→ SUPPLIED RECORDS
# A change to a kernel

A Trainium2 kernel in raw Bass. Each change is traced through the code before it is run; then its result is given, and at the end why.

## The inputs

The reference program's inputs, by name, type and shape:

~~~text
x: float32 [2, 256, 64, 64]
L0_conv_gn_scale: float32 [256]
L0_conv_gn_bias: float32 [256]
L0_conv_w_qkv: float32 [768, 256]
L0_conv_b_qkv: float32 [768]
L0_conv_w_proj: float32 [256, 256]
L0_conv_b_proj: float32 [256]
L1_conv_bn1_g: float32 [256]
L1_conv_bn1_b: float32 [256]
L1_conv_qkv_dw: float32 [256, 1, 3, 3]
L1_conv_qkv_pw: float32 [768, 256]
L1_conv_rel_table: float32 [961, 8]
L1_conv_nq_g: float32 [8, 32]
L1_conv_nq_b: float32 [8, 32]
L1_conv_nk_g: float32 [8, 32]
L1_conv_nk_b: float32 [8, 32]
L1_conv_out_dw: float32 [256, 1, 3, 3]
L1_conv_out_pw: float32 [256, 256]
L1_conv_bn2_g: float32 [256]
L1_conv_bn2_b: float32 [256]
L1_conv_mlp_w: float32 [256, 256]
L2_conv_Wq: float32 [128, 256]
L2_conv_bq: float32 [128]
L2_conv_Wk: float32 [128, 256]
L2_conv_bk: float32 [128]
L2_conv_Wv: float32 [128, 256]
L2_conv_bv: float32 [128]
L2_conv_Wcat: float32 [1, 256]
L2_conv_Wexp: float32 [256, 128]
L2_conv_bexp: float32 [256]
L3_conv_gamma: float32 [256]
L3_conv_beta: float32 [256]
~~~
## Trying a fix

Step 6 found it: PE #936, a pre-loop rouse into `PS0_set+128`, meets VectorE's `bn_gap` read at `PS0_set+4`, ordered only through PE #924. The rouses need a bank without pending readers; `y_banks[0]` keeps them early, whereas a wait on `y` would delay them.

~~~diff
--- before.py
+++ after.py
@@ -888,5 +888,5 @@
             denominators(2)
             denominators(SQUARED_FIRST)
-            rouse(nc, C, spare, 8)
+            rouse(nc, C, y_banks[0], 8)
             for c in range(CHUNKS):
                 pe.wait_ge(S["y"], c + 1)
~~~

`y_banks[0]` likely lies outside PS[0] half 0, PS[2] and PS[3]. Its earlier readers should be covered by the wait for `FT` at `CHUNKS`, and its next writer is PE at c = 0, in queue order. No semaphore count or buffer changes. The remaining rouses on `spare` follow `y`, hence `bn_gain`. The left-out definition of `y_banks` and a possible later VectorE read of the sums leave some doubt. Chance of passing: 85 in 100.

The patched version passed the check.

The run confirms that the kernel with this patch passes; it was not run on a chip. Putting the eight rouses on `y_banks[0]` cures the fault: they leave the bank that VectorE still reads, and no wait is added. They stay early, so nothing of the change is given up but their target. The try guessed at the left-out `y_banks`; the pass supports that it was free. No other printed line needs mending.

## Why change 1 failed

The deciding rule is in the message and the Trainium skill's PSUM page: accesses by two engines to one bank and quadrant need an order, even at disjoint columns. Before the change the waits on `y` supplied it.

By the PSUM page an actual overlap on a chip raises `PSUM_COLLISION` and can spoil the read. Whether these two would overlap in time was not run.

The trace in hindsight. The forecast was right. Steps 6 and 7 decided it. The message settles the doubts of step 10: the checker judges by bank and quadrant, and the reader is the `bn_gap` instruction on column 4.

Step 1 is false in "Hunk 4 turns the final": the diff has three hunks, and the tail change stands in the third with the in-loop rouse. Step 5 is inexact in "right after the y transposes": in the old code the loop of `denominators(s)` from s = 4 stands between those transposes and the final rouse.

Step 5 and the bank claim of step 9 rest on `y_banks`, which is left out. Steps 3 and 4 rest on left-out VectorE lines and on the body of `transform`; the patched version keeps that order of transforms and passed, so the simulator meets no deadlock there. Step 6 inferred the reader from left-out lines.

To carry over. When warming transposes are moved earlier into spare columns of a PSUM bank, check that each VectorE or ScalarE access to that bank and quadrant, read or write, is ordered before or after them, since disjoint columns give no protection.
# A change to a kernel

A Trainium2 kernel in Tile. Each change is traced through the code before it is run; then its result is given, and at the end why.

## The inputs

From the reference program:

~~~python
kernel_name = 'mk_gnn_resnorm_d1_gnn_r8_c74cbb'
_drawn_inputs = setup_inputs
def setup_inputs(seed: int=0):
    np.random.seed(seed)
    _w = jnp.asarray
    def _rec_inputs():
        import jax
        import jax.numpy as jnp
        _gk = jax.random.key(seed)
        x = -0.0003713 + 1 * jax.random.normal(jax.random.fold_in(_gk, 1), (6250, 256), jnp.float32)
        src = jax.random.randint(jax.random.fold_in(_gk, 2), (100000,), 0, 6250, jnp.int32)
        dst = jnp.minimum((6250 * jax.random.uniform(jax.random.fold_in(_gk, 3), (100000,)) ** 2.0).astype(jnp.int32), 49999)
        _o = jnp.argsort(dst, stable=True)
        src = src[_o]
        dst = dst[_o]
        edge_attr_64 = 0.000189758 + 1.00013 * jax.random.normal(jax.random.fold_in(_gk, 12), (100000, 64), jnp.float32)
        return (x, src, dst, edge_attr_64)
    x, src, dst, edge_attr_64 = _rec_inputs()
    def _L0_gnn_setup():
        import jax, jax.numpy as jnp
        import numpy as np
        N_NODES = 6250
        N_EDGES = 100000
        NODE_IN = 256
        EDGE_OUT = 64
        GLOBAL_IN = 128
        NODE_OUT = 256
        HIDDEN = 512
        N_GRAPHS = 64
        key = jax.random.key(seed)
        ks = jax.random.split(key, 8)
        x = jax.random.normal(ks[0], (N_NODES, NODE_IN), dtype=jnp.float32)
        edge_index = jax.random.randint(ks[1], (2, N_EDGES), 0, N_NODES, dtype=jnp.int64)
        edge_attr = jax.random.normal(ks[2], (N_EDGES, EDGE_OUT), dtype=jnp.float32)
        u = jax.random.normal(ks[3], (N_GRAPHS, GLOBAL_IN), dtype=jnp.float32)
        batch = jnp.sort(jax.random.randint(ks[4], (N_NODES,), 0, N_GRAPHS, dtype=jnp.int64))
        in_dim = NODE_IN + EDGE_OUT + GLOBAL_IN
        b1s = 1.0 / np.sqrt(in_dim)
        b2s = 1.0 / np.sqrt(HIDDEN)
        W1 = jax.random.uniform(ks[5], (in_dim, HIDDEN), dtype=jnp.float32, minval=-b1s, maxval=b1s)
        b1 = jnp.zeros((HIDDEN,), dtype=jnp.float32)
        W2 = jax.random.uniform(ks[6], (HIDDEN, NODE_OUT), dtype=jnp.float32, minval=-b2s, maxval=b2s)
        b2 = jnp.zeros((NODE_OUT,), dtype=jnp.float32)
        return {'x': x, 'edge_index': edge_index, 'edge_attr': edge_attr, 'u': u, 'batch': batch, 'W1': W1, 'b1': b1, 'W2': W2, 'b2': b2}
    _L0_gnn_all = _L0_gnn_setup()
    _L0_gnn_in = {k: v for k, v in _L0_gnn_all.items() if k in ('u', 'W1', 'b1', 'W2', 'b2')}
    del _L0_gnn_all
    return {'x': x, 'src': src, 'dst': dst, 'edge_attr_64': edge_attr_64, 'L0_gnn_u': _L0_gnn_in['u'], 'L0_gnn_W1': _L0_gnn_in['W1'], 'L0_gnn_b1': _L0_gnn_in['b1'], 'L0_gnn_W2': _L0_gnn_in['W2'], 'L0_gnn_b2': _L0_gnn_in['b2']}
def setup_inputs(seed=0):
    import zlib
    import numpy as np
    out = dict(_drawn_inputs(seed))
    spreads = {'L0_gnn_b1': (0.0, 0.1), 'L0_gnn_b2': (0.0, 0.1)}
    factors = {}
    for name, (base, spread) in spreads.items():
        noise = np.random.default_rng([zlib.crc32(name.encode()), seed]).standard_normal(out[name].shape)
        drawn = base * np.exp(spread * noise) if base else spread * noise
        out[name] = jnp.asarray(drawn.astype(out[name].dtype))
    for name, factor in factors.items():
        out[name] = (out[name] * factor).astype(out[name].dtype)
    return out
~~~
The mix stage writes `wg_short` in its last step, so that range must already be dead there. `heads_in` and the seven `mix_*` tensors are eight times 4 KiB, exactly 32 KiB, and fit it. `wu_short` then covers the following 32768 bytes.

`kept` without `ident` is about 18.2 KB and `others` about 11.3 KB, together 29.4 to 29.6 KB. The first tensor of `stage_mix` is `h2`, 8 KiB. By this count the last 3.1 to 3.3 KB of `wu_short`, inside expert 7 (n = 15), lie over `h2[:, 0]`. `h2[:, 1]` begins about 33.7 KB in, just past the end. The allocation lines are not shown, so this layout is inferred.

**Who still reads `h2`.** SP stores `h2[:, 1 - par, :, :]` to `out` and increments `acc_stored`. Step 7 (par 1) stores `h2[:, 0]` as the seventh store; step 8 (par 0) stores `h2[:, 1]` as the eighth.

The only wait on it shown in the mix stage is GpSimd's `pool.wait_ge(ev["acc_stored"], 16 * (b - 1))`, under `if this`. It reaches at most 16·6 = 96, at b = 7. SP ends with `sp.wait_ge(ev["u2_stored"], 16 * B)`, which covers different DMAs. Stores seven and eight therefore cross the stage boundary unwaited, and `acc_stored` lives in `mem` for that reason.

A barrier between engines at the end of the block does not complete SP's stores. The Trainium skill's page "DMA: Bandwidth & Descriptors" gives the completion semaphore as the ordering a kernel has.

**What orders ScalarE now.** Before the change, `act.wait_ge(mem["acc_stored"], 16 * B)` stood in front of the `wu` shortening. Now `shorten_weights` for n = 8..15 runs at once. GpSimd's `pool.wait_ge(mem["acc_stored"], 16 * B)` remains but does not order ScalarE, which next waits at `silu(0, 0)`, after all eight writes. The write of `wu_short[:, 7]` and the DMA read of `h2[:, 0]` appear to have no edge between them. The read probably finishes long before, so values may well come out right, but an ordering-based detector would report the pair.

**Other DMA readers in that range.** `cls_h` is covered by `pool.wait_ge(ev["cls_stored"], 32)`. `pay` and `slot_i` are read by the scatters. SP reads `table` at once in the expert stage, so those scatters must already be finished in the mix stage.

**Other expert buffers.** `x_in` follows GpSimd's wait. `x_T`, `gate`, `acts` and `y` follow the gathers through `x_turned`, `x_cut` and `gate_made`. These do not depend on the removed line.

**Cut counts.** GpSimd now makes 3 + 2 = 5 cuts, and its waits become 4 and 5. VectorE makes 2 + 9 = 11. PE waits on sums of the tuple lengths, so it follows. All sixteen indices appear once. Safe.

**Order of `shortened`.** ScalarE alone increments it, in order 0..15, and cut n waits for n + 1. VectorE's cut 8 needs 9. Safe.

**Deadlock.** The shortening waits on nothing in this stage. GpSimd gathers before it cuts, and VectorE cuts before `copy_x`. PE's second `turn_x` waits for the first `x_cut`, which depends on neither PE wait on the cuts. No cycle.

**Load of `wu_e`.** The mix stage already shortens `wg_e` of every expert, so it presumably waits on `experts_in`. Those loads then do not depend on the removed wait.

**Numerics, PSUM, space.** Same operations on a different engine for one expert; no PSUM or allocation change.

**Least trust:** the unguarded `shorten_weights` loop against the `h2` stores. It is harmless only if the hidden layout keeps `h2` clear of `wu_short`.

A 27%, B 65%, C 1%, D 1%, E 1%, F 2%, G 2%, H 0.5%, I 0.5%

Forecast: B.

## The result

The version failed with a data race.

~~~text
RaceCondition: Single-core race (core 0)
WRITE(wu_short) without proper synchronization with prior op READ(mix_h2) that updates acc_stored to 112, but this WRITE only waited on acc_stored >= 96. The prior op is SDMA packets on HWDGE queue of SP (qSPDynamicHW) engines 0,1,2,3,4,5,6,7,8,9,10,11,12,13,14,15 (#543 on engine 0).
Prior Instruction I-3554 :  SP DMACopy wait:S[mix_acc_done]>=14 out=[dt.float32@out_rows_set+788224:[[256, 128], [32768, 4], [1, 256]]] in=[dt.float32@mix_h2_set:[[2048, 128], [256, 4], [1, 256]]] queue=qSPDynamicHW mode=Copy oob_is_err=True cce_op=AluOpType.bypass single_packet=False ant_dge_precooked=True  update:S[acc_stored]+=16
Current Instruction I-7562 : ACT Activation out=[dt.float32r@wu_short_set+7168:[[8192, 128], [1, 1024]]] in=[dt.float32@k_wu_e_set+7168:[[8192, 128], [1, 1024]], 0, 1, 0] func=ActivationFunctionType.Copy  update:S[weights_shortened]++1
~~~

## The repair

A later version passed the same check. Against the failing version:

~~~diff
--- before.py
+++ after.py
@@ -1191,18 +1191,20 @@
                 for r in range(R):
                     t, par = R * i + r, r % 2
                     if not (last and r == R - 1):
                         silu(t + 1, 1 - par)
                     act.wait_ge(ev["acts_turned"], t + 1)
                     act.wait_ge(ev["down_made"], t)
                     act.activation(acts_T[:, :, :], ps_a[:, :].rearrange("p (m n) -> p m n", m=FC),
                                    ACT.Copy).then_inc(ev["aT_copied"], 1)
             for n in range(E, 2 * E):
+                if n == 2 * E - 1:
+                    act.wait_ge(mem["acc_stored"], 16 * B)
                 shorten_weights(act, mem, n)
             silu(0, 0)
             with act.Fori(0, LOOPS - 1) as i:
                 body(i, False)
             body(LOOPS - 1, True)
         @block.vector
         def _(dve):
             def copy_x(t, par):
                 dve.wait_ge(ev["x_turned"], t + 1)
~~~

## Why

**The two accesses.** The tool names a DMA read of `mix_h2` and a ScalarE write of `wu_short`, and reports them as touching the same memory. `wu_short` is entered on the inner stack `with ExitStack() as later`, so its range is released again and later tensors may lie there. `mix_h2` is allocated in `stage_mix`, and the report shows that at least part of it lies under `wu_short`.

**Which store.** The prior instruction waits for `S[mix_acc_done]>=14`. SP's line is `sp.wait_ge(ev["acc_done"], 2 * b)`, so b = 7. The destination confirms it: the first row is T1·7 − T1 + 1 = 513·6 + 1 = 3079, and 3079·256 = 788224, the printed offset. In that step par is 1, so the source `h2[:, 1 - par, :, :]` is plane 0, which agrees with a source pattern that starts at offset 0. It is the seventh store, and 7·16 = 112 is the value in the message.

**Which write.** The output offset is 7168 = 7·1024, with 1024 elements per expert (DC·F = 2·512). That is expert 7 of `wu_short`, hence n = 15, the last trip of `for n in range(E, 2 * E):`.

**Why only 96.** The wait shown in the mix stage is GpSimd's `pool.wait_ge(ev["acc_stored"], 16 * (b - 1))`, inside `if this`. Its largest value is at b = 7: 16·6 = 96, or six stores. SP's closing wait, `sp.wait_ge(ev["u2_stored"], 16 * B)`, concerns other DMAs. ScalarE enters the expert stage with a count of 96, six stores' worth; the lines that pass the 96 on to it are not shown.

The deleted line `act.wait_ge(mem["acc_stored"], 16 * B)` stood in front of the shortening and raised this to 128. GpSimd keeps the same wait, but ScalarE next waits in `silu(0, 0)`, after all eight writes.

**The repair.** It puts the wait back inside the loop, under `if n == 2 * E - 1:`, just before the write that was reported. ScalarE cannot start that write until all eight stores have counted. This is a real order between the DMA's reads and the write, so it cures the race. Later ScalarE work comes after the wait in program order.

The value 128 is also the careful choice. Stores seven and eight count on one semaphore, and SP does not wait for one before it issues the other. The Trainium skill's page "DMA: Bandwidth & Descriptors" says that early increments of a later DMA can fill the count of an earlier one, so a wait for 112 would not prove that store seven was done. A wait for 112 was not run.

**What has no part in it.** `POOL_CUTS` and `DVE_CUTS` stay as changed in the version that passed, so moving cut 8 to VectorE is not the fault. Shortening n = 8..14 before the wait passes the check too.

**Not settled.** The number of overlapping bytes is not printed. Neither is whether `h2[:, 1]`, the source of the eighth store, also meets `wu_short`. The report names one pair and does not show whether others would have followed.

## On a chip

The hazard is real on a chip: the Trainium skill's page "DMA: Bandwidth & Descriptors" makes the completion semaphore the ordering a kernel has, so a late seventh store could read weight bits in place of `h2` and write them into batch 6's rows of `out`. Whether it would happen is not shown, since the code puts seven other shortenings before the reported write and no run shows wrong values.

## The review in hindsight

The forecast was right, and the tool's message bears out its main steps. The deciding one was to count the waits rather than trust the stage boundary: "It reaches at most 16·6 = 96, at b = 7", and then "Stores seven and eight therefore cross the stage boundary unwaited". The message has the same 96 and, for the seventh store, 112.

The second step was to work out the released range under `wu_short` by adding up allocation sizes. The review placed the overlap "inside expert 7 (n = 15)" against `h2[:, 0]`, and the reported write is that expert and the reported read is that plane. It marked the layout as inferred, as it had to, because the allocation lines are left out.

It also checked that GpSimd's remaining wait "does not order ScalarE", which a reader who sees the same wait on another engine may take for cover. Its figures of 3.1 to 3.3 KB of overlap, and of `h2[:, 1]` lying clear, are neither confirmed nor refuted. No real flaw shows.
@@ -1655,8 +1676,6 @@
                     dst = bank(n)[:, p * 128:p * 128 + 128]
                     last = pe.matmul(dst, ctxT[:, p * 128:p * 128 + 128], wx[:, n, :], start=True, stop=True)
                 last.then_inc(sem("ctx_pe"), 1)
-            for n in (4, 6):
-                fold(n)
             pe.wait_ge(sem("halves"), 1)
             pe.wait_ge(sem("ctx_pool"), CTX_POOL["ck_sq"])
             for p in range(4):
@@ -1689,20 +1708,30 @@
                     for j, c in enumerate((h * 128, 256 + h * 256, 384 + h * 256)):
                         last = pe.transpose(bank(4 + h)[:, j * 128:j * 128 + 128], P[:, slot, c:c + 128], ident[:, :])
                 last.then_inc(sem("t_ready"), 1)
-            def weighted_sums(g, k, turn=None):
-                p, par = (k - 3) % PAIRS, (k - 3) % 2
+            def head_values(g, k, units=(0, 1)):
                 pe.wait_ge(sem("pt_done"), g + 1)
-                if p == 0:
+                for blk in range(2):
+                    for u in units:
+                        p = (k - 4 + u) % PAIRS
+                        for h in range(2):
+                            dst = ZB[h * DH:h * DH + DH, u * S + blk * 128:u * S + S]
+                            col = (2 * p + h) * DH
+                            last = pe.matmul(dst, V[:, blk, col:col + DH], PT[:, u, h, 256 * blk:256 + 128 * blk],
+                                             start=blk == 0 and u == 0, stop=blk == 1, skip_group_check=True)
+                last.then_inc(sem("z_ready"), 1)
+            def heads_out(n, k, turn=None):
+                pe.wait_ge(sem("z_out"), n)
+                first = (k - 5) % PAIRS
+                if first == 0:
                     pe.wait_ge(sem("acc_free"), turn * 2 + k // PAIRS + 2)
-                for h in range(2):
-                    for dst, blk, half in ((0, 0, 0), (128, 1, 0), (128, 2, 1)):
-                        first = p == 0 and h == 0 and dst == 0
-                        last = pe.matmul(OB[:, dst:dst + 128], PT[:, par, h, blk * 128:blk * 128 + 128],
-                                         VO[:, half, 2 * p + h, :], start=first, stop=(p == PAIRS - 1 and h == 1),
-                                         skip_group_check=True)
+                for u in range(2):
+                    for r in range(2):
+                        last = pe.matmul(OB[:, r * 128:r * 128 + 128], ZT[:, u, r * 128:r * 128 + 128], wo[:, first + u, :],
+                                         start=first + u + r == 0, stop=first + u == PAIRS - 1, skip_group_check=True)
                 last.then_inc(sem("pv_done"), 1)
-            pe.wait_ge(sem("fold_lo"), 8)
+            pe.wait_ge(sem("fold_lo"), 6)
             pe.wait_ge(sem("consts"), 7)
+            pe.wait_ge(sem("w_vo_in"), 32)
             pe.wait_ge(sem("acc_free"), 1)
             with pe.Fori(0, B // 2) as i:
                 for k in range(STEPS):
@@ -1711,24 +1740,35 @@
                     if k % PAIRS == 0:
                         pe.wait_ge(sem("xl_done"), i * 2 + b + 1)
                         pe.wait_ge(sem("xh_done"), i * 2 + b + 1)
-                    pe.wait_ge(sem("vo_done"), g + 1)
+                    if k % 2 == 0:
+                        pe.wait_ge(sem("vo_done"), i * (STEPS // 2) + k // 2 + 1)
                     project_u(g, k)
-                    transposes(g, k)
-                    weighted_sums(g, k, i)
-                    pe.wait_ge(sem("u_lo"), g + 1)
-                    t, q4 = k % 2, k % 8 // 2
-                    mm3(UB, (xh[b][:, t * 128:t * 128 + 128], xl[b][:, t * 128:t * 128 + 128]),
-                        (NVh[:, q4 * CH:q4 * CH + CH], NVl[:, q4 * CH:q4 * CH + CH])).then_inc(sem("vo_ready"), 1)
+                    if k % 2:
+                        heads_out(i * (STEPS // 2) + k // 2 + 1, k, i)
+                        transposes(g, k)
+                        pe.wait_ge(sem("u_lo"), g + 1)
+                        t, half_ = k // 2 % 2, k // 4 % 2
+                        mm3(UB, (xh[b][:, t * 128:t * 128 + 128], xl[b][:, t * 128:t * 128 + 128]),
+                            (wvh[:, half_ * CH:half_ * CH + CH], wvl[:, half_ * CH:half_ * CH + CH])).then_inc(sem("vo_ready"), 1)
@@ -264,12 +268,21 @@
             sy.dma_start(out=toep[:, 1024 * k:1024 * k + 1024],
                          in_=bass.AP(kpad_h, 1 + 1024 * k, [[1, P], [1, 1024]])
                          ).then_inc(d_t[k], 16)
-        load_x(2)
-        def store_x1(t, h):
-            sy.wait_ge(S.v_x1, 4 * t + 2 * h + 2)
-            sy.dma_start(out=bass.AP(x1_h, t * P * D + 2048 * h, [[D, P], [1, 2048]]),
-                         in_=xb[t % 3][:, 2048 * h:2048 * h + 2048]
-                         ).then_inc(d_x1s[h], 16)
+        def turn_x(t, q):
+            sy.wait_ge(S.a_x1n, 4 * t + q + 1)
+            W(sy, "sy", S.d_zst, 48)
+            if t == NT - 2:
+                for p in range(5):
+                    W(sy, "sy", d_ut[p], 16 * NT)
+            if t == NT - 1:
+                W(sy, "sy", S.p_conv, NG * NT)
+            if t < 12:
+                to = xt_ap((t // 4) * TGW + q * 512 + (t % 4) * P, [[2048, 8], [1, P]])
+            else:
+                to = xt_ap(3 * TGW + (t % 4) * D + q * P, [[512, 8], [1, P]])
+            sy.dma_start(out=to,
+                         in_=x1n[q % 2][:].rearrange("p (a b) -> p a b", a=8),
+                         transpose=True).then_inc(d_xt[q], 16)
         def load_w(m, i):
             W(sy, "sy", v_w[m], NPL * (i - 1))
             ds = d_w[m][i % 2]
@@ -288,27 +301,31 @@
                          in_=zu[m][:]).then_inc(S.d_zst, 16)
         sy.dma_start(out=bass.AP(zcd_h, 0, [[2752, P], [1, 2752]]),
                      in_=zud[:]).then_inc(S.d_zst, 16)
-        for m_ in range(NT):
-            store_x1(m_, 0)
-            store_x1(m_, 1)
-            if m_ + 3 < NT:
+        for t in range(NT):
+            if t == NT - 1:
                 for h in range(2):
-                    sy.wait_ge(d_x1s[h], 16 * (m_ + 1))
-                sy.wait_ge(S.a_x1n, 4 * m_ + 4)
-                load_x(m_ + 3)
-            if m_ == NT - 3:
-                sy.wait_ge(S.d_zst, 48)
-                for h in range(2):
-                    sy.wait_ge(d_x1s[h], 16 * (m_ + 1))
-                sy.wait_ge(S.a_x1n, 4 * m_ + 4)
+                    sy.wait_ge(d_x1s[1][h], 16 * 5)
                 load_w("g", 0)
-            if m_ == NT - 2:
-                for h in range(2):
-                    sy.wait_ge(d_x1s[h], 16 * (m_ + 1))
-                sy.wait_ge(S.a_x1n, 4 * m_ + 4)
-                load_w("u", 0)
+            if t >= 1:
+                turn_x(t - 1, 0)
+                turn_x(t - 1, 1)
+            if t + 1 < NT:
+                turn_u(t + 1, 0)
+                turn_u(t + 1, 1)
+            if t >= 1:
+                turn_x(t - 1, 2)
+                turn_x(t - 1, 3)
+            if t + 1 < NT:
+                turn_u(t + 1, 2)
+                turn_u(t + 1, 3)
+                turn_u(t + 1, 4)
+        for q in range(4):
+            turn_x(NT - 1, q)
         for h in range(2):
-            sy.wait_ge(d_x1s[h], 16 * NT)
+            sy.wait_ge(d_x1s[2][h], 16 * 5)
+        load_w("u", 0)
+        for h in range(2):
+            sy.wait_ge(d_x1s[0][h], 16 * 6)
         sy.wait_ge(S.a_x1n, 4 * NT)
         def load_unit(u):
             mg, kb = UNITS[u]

→ YOUR TASK
Extract the lines of the preceding material that run from the line with "out[name] = jnp.asarray(drawn.astype(out[name].dtype))" through the line with "layout is inferred.", inclusive, reproducing them exactly and adding nothing.

→ OUTPUT FOR THIS TASK
        out[name] = jnp.asarray(drawn.astype(out[name].dtype))
    for name, factor in factors.items():
        out[name] = (out[name] * factor).astype(out[name].dtype)
    return out
~~~
The mix stage writes `wg_short` in its last step, so that range must already be dead there. `heads_in` and the seven `mix_*` tensors are eight times 4 KiB, exactly 32 KiB, and fit it. `wu_short` then covers the following 32768 bytes.

`kept` without `ident` is about 18.2 KB and `others` about 11.3 KB, together 29.4 to 29.6 KB. The first tensor of `stage_mix` is `h2`, 8 KiB. By this count the last 3.1 to 3.3 KB of `wu_short`, inside expert 7 (n = 15), lie over `h2[:, 0]`. `h2[:, 1]` begins about 33.7 KB in, just past the end. The allocation lines are not shown, so this layout is inferred.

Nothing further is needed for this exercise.